Va da sé che per la sinistra Enrico Letta sia il candidato perfetto per la presidenza del Consiglio europeo: nel 2013, anche se il suo partito non ottenne la maggioranza in Senato, fu nominato dall’equilibratissimo Napolitano (anch’egli Pd) presidente del Consiglio a capo dell’ennesimo governo di “larghe intese” poi, dopo la sosta annunciata dal celebre «stai sereno» rifilatogli da Renzi, il grande ritorno nel ruolo da segretario del Pd (anche in questo caso nominato, stavolta dal partito, senza passare dalle primarie).
Ruolo per il quale verrà ricordato soprattutto per il suo «occhi di tigre» pronunciato davanti ai suoi dirigenti per motivarli durante la campagna elettorale che, infatti, si concluse con la storica vittoria del centrodestra guidato da Giorgia Meloni e la Caporetto del suo partito e dell’immaginifico campo largo.

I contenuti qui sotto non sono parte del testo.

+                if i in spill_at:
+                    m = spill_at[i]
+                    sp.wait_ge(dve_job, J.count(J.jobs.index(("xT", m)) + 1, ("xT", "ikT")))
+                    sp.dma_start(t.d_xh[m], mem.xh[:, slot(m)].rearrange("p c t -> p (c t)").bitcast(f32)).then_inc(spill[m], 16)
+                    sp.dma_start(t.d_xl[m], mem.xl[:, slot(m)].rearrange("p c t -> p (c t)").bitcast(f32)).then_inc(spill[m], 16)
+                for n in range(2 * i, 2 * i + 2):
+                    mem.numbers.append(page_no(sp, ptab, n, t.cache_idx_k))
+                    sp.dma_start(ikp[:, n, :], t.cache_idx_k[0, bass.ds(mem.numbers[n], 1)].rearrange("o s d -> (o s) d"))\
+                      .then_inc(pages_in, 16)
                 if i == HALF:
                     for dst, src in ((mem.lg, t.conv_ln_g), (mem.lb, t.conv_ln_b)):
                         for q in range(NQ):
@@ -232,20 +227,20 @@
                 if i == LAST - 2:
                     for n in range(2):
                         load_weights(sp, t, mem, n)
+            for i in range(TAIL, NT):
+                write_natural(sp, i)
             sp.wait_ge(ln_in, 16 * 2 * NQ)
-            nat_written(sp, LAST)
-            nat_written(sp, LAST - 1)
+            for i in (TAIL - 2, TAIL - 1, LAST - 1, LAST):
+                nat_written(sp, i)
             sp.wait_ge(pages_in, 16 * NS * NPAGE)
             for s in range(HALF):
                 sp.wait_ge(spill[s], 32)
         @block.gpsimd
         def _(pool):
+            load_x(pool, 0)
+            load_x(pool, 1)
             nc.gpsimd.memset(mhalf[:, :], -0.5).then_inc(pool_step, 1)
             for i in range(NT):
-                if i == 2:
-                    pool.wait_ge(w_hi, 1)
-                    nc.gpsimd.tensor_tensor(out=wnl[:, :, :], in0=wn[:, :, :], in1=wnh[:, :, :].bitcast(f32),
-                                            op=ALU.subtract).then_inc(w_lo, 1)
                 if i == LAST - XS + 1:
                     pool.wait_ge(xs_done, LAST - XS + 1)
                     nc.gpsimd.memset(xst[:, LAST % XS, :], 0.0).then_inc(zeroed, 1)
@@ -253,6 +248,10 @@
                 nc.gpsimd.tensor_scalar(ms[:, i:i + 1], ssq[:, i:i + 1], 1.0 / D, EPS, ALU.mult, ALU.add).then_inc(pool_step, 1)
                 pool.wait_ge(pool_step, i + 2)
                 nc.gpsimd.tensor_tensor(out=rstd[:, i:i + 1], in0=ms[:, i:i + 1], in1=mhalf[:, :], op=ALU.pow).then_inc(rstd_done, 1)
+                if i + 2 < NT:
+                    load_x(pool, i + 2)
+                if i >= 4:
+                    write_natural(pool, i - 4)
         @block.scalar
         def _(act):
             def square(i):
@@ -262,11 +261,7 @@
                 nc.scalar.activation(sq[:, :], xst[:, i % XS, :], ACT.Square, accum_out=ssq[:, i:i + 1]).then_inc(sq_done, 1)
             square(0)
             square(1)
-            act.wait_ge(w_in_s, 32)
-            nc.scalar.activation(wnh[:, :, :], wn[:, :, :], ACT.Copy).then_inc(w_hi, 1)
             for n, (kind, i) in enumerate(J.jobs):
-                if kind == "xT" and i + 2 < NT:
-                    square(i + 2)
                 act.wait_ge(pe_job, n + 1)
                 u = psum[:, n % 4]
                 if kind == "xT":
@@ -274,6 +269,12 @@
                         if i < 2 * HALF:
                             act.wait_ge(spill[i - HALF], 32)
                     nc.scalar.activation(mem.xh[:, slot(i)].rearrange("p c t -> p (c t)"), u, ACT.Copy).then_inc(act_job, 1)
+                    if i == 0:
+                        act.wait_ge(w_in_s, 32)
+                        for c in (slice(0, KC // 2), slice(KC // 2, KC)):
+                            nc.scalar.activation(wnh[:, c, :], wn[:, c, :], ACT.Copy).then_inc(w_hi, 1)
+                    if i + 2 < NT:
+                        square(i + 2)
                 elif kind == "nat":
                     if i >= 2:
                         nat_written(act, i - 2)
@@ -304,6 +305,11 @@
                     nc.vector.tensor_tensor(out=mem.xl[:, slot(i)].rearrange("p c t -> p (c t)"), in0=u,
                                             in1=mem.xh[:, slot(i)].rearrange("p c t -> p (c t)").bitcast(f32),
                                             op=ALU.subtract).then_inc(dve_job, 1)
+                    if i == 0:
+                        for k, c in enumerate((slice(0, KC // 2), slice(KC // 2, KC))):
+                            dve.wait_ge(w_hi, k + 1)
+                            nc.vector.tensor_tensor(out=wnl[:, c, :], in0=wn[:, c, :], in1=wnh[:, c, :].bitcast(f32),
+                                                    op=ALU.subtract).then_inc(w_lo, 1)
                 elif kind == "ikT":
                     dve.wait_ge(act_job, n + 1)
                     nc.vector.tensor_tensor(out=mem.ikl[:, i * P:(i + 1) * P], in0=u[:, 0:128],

Sconfitta a cui l’ottimo Letta è arrivato nonostante la miriade di innovazioni portate in dote al Partito democratico, portando a compimento il percorso per passare dal bipolarismo al monopartitismo, dalla difesa della nazione a quella delle multinazionali (straniere, of course) e dalla tutela della famiglia alla dottrina woke. Il tutto, sullo sfondo della più moderna e concreta tra le battaglie di un Pd che si dimostra maturo e perfettamente calato nella complessità del 2024: la lotta al fascismo.
Insomma, Enrico Letta ha tutte le carte in regola per piacere all’internazionale della sinistra radical chic, e infatti non piace agli elettori. Ma in fondo, come direbbe il mitologico Armando Feroci di Carlo Verdone, «tutta ‘sta democrazia ce serve o nun ce serve?».